Notice that when we multiply, we may well exceed the size of our original data size. In most systems, we require two-times the size of the original. In Intel/AMD, after multiplication, two registers were used to hold the product. With 64-bit systems, we don’t worry as much because 64-bits can hold a lot of information. However, if you don’t take care with your data sizes, multiplication can easily lead to overflows.

In multiplication, we generally only multiply positive numbers. This means we only need one multiplication function for both signed and unsigned numbers. Before we send our multiplier and multiplicand to that function, however, we need to check the most significant bit. If it’s 1, we take the two’s-complement and remember that we saw a negative number. Recall that in arithmetic, if we multiply a negative with a positive, we get a negative result. In essence, if we multiply like signs, we get a positive product, otherwise we get a negative product.

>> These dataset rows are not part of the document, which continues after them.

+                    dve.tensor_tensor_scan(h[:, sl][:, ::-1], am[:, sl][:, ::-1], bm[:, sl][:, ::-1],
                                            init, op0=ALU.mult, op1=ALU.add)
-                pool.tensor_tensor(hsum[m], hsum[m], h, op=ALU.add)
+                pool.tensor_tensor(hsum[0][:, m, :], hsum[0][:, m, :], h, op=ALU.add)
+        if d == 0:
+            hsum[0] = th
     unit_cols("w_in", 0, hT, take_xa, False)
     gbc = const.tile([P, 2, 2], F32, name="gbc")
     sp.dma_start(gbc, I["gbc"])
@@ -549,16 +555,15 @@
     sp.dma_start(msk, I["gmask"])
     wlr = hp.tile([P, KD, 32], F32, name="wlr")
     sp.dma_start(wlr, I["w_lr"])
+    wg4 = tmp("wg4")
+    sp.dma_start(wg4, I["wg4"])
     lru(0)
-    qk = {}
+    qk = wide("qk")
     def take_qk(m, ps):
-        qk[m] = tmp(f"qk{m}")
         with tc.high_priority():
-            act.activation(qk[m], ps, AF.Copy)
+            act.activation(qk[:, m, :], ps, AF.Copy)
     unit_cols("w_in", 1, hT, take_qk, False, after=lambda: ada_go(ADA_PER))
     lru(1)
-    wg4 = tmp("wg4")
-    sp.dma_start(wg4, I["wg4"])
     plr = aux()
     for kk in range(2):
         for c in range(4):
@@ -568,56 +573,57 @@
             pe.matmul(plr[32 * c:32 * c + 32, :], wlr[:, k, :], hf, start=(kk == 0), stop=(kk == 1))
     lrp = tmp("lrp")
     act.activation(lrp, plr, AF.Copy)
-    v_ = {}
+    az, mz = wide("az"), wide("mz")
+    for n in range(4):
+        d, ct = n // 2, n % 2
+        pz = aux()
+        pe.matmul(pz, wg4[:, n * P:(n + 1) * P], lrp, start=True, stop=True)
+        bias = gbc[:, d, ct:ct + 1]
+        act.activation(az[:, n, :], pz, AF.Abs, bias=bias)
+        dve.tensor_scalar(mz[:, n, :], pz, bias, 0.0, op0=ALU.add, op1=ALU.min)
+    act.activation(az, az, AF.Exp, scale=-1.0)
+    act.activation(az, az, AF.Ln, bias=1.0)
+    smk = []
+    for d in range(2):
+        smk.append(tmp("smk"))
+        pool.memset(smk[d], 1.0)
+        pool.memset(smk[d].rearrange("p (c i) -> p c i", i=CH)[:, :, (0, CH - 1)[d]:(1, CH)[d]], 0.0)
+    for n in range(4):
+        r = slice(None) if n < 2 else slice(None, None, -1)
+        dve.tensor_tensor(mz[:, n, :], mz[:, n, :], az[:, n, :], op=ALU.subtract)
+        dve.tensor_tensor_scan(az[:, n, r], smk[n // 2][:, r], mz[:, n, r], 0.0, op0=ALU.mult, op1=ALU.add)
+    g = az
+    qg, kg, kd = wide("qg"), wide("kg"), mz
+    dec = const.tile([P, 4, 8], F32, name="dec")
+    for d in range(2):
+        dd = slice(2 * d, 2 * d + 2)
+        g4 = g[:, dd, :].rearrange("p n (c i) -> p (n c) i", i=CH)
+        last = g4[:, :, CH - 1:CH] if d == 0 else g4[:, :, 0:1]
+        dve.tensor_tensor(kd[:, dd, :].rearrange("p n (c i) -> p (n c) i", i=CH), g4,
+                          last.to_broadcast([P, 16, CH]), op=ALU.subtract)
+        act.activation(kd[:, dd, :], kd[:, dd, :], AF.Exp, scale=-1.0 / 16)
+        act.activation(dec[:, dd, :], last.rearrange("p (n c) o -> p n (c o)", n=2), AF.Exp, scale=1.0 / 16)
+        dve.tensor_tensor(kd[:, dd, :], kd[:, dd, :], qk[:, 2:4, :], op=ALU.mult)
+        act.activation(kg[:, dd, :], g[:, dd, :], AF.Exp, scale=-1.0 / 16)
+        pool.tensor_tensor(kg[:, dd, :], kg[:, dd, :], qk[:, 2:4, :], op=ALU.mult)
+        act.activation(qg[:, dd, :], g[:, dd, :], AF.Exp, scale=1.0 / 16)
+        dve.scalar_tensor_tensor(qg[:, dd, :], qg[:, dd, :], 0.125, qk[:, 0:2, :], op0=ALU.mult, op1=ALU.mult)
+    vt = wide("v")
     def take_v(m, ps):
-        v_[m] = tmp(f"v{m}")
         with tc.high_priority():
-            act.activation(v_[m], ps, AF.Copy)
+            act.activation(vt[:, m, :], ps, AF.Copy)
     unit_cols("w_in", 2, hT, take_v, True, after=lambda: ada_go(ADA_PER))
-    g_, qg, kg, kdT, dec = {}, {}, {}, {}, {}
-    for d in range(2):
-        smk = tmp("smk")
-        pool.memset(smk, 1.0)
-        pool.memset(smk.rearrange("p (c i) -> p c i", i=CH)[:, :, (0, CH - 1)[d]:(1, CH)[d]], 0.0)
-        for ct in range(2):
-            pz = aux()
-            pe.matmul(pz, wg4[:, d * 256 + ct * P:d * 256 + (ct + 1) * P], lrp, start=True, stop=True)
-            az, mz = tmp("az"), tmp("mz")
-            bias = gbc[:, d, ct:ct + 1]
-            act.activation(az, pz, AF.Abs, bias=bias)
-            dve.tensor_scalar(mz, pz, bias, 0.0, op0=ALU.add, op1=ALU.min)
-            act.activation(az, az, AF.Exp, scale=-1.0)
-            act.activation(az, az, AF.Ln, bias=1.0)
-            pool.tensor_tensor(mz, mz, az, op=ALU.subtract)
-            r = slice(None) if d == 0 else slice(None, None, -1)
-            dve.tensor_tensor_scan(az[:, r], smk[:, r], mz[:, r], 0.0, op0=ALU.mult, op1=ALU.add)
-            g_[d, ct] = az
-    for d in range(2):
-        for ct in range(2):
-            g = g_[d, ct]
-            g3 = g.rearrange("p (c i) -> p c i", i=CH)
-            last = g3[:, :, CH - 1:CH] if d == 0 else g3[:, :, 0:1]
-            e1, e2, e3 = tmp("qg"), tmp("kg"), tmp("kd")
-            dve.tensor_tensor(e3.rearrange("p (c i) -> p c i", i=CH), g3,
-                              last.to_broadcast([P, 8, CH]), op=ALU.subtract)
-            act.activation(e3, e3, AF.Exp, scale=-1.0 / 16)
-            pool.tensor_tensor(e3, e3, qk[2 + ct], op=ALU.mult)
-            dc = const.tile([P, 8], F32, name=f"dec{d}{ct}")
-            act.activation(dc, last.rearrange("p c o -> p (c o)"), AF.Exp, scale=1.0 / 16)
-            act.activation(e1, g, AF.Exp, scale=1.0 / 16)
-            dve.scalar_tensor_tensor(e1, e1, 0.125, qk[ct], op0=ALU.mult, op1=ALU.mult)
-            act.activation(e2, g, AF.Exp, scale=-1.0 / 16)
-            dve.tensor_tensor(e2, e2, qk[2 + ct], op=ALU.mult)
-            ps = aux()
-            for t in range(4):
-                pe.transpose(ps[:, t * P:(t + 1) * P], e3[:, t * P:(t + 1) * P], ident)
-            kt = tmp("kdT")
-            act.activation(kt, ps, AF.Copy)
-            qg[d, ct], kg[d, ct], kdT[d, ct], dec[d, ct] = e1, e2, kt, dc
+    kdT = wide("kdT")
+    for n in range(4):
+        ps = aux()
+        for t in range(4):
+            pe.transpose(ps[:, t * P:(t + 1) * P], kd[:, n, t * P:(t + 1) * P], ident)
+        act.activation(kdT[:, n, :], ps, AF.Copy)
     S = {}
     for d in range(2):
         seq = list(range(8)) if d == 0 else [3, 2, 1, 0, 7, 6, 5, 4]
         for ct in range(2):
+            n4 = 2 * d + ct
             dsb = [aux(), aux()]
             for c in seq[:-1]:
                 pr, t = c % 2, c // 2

bool multiplier_negative = ((multiplier >> 31) & 1) == 1;
bool multiplicand_negative = ((multiplicand >> 31) & 1) == 1;
bool result_negative = false;
if (multiplier_negative) {
   multiplier = twos_complement(multiplier);
   result_negative = !result_negative;
}
if (multiplicand_negative) {
   multiplicand = twos_complement(multiplicand);
   result_negative = !result_negative;
}
int product = multiply(multiplier, multiplicand);
if (result_negative) {
    product = twos_complement(product);
}
return product;

The code above checks the sign bit of a 32-bit multiplier and multiplicand to see if they’re negative. Then, we take the two’s-complement of any negative values. We could easily use the – (negation) operator, but I want to show what’s happening here. We run our now positive values through the multiply function to get a product. Before we’re done, we need to see if our product needs to be negative based on the two operands.

Division

There are several division algorithms, including restoring division, non-restoring division, and repeated subtraction. We will be discussing the easiest, which is the repeated subtraction algorithm. Essentially, we keep subtracting the divisor from the dividend. Whatever is left when the dividend < divisor is called the remainder. The number of times we subtracted the divisor from the dividend is the quotient.

Example

Divide 17 by 7.

 17 - 7 = 10 - 7 = 3

We were able to subtract 7 twice, and what was left over was 3. So, the quotient is 2 and the remainder is 3.

struct Result {
  unsigned int quotient;
  unsigned int remainder;
  bool divide_by_zero;
};
Result divide(unsigned int dividend, unsigned int divisor) {
  if (divisor == 0) { return {0, 0, true}; }
  Result result = {0, dividend, false};
  while (result.remainder >= divisor) {
    result.quotient += 1;
    result.remainder -= divisor;
  }
  return result;
}

Restoring Division

One binary algorithm for dividing two integers is called restoring division. This allows for a quotient and a positive remainder. There are other algorithms that allow for negative remainders, but we’re used to positive, so we’ll learn the restoring division algorithm.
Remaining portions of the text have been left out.